沈玉柔闻言,打量沈清颜的目光里立刻带上了毫不掩饰的轻蔑与嫉妒交织的复杂情绪。她撇了撇嘴:“母亲,姐姐平日怯怯懦懦的,怕是连件像样的见客衣裳都没有,去了那般场合,万一失了礼数,岂不是连累我们沈家一起丢人?”

她这话看似担心家族声誉,实则是极力想将沈清颜排除在外。任何可能让她分薄关注的机会,她都不愿给。

王氏拍了拍沈玉柔的手,示意她稍安勿躁,转而对着沈清颜,语气带着不容置疑的安排:“柔儿考虑得是。清颜,你的衣裳首饰,我稍后会让针线房的人给你赶制两身新的,断不会让你失了体面。你只需跟紧你妹妹,少说话,多学着些规矩,莫要擅自行动,平白惹出笑话,记住了吗?”

字字句句,皆是敲打与限制,将她定位成一个沉默的、衬托红花的绿叶。

沈清颜心中冷笑。

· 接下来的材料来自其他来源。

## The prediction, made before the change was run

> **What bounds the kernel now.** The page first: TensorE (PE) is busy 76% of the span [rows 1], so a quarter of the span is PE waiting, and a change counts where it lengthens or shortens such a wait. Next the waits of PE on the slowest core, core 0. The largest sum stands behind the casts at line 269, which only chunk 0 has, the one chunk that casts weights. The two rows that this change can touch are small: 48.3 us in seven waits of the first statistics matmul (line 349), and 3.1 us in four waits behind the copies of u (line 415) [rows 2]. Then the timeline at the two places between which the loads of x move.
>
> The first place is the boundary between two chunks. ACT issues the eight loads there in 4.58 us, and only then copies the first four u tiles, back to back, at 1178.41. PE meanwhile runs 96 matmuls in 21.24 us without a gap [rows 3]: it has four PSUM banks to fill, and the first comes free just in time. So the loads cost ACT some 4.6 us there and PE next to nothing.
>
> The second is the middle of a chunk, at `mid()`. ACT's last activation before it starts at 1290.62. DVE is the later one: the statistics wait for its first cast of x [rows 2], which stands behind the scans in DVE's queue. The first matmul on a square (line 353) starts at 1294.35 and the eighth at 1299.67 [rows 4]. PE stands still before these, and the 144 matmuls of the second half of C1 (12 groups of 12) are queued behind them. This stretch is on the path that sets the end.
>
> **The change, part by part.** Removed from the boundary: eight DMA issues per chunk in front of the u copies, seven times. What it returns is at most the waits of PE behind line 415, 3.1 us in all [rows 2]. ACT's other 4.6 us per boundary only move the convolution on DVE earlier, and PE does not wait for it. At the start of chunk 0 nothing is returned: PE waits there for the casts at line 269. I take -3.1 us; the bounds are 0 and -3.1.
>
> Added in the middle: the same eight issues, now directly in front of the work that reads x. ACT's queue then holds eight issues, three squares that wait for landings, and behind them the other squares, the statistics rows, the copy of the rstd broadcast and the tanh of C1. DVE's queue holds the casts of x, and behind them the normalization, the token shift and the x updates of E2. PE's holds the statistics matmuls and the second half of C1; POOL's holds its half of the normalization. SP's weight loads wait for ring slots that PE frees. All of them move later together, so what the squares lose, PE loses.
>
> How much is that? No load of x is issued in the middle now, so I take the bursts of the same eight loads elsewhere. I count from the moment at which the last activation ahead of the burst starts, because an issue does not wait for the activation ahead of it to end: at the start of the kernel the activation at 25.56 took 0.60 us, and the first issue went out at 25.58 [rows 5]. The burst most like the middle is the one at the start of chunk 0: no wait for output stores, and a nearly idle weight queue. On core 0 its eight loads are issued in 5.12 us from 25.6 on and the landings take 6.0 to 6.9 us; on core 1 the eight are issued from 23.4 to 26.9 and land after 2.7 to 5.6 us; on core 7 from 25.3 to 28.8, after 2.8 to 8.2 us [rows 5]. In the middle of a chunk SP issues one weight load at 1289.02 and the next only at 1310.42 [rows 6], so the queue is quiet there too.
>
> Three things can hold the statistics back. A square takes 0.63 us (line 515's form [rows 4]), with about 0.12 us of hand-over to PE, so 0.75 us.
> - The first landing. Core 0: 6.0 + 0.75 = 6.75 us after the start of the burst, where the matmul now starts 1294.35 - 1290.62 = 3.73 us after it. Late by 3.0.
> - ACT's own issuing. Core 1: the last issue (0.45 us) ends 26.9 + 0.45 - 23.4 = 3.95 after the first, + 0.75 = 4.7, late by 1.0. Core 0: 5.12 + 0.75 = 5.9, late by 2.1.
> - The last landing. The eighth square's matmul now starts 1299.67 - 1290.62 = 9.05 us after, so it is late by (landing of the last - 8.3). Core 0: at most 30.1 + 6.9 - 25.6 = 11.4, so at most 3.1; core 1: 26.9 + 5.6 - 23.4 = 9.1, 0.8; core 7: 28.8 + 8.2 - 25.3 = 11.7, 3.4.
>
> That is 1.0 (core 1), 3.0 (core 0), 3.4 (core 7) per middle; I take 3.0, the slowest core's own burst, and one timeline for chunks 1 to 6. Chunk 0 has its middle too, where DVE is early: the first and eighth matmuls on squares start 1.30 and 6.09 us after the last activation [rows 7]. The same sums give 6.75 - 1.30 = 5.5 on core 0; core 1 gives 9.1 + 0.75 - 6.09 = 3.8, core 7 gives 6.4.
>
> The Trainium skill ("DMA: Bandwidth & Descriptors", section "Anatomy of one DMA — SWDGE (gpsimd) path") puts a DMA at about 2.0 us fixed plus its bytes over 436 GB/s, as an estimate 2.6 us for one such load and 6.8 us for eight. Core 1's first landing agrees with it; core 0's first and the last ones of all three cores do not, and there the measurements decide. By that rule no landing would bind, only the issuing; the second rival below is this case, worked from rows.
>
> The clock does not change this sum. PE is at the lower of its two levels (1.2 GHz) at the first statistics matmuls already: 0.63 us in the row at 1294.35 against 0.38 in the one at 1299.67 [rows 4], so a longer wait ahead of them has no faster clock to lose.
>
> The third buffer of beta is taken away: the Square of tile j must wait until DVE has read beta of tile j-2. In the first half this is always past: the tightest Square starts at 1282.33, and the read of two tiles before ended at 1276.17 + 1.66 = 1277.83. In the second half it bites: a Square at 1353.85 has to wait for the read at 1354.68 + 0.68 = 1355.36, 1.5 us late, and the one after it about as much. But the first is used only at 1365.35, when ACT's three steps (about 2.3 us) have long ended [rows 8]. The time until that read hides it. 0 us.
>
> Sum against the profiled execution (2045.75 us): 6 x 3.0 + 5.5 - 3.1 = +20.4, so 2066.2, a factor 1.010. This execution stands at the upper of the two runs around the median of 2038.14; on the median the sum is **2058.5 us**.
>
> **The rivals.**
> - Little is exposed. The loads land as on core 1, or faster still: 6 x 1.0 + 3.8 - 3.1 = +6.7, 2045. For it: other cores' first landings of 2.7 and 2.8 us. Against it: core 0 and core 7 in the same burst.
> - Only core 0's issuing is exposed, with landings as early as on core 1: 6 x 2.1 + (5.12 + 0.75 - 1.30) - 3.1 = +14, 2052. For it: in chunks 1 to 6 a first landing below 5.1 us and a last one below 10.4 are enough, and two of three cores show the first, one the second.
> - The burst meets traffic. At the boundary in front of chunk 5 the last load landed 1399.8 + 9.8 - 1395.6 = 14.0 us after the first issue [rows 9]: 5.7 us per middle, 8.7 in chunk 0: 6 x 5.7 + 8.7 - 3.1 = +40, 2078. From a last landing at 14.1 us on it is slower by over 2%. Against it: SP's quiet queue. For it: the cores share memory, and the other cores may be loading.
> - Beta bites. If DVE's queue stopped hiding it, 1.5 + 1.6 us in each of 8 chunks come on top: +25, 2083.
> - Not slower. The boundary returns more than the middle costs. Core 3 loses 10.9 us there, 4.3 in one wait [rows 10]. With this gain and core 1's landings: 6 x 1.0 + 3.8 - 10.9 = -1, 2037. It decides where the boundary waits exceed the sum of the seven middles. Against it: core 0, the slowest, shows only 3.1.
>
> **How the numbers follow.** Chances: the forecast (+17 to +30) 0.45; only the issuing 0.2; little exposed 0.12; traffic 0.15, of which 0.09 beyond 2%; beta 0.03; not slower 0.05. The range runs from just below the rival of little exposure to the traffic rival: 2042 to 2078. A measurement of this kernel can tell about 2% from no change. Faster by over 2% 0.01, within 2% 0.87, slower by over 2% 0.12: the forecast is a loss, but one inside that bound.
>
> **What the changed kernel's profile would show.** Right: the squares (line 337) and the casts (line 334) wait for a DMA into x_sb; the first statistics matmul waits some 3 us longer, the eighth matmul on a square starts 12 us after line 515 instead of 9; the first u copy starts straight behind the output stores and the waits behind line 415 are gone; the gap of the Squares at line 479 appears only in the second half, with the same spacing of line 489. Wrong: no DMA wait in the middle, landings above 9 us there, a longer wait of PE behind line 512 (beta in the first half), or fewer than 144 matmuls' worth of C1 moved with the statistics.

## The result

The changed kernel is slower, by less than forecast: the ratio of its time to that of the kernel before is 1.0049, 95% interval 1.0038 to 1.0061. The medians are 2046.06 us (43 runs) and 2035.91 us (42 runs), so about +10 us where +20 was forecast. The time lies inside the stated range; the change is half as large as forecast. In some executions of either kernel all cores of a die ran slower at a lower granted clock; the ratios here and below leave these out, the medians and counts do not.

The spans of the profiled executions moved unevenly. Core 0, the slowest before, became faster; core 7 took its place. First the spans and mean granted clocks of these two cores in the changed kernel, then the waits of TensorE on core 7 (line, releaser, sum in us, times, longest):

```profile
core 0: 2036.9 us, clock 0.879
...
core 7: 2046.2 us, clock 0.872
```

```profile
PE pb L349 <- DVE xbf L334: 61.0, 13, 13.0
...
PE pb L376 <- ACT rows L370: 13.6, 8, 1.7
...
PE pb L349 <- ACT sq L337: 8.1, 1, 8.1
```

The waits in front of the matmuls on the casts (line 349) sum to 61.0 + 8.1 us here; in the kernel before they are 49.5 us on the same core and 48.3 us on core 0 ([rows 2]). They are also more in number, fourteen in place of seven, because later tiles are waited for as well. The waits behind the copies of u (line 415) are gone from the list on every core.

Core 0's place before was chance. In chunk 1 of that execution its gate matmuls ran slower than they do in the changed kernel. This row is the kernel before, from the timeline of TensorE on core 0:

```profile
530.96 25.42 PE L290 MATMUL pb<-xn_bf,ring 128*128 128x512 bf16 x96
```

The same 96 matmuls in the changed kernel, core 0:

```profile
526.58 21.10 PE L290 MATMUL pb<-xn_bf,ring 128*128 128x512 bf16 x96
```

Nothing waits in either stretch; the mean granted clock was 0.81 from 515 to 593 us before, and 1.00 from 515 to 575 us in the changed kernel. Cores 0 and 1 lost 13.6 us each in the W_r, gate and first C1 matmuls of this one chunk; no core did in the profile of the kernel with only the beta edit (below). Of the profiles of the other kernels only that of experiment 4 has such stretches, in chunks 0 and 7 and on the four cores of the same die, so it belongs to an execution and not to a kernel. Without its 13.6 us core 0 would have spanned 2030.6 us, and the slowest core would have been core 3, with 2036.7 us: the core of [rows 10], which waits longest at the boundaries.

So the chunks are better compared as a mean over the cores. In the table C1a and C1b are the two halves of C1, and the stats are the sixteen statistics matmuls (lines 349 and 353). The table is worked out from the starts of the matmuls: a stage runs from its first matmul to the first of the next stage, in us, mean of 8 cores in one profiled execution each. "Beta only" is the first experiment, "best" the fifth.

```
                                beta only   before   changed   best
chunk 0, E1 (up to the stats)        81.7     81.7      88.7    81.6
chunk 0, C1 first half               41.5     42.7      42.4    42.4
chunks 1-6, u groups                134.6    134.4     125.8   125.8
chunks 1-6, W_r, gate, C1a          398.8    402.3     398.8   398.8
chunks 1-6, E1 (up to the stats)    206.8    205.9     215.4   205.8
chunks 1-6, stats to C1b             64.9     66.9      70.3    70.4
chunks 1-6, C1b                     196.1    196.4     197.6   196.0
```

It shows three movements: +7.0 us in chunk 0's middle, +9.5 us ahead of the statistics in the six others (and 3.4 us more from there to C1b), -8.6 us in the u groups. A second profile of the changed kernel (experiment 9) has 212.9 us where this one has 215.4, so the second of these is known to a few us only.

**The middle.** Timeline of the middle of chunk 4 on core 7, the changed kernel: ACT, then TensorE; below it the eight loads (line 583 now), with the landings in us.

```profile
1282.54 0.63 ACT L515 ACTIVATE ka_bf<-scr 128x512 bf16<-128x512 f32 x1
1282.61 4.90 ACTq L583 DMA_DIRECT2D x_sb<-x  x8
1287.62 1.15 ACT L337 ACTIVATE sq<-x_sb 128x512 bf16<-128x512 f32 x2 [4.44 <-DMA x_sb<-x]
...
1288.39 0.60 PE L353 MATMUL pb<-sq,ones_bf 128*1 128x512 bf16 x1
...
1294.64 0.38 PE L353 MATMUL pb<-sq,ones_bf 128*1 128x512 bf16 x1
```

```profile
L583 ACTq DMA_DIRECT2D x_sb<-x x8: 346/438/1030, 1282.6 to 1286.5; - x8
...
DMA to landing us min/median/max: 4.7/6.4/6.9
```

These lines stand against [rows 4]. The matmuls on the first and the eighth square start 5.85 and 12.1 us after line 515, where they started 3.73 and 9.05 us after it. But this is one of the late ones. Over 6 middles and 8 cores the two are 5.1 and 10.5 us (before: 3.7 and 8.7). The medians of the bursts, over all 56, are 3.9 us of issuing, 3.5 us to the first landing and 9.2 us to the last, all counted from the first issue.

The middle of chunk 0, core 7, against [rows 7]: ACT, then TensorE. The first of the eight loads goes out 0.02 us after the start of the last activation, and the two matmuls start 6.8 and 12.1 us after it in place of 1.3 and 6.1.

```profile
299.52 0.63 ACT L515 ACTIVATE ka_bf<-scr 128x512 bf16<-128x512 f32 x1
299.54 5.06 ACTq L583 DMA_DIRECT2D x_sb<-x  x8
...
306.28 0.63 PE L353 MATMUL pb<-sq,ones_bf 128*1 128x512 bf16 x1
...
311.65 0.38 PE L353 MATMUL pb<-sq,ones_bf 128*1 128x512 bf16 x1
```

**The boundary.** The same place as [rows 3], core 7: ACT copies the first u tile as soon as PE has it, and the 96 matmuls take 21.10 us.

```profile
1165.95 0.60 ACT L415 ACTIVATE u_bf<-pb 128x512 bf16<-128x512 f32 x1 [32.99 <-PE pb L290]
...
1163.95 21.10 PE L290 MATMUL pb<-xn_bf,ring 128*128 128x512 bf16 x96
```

安国公府的请帖,恐怕多半是那位有一面之缘、承了她一次“搀扶之情”的老太君的手笔。那日她虽未表明身份,但“沈家女儿”四个字,足以让安国公府查到并送来这份邀请。这或许是老太君一丝善意的回馈,亦或是一次不动声色的观察。

而这份善意,到了王氏母女这里,却成了她们攀龙附凤的阶梯,甚至成了打压她的工具。

她面上却依旧是那副惶恐不安、受宠若惊的模样,微微屈膝,声音细若蚊蚋:“是,女儿谨记母亲教诲,定不会给妹妹和沈家丢脸。”她甚至适时地流露出一丝对盛大场合的畏惧和忐忑,完美符合她“怯懦庶女”的人设。

王氏见她如此“上道”,满意地点点头,挥挥手:“嗯,明白就好。下去吧,好生准备着。”

沈清颜依言告退,转身离开那喧闹奢华的正堂。

走出院门,将身后的欢声笑语隔绝开来。春日暖阳洒在身上,却带不起丝毫暖意。她抬起头,望向湛蓝的天空,目光沉静而幽远。

安国公府春日宴……那确实是一个机会,一个能让她走出沈府高墙,接触到更广阔天地、更重要人物的机会。王氏和沈玉柔只看到攀附权贵的虚荣,而她看到的,却是情报、人脉,以及……复仇棋盘上可能出现的新的棋子。

请帖并未明确指哪位小姐?

沈清颜唇角微不可察地轻轻一勾。

是啊,风波将至。而这风,最终会吹向何方,又岂是王氏母女所能完全掌控的?

她拢了拢衣袖,缓步走向自己那偏僻的院落,心中已开始悄然盘算。宴无好宴,届时,恐怕不会如王氏母女所想的那般风平浪静。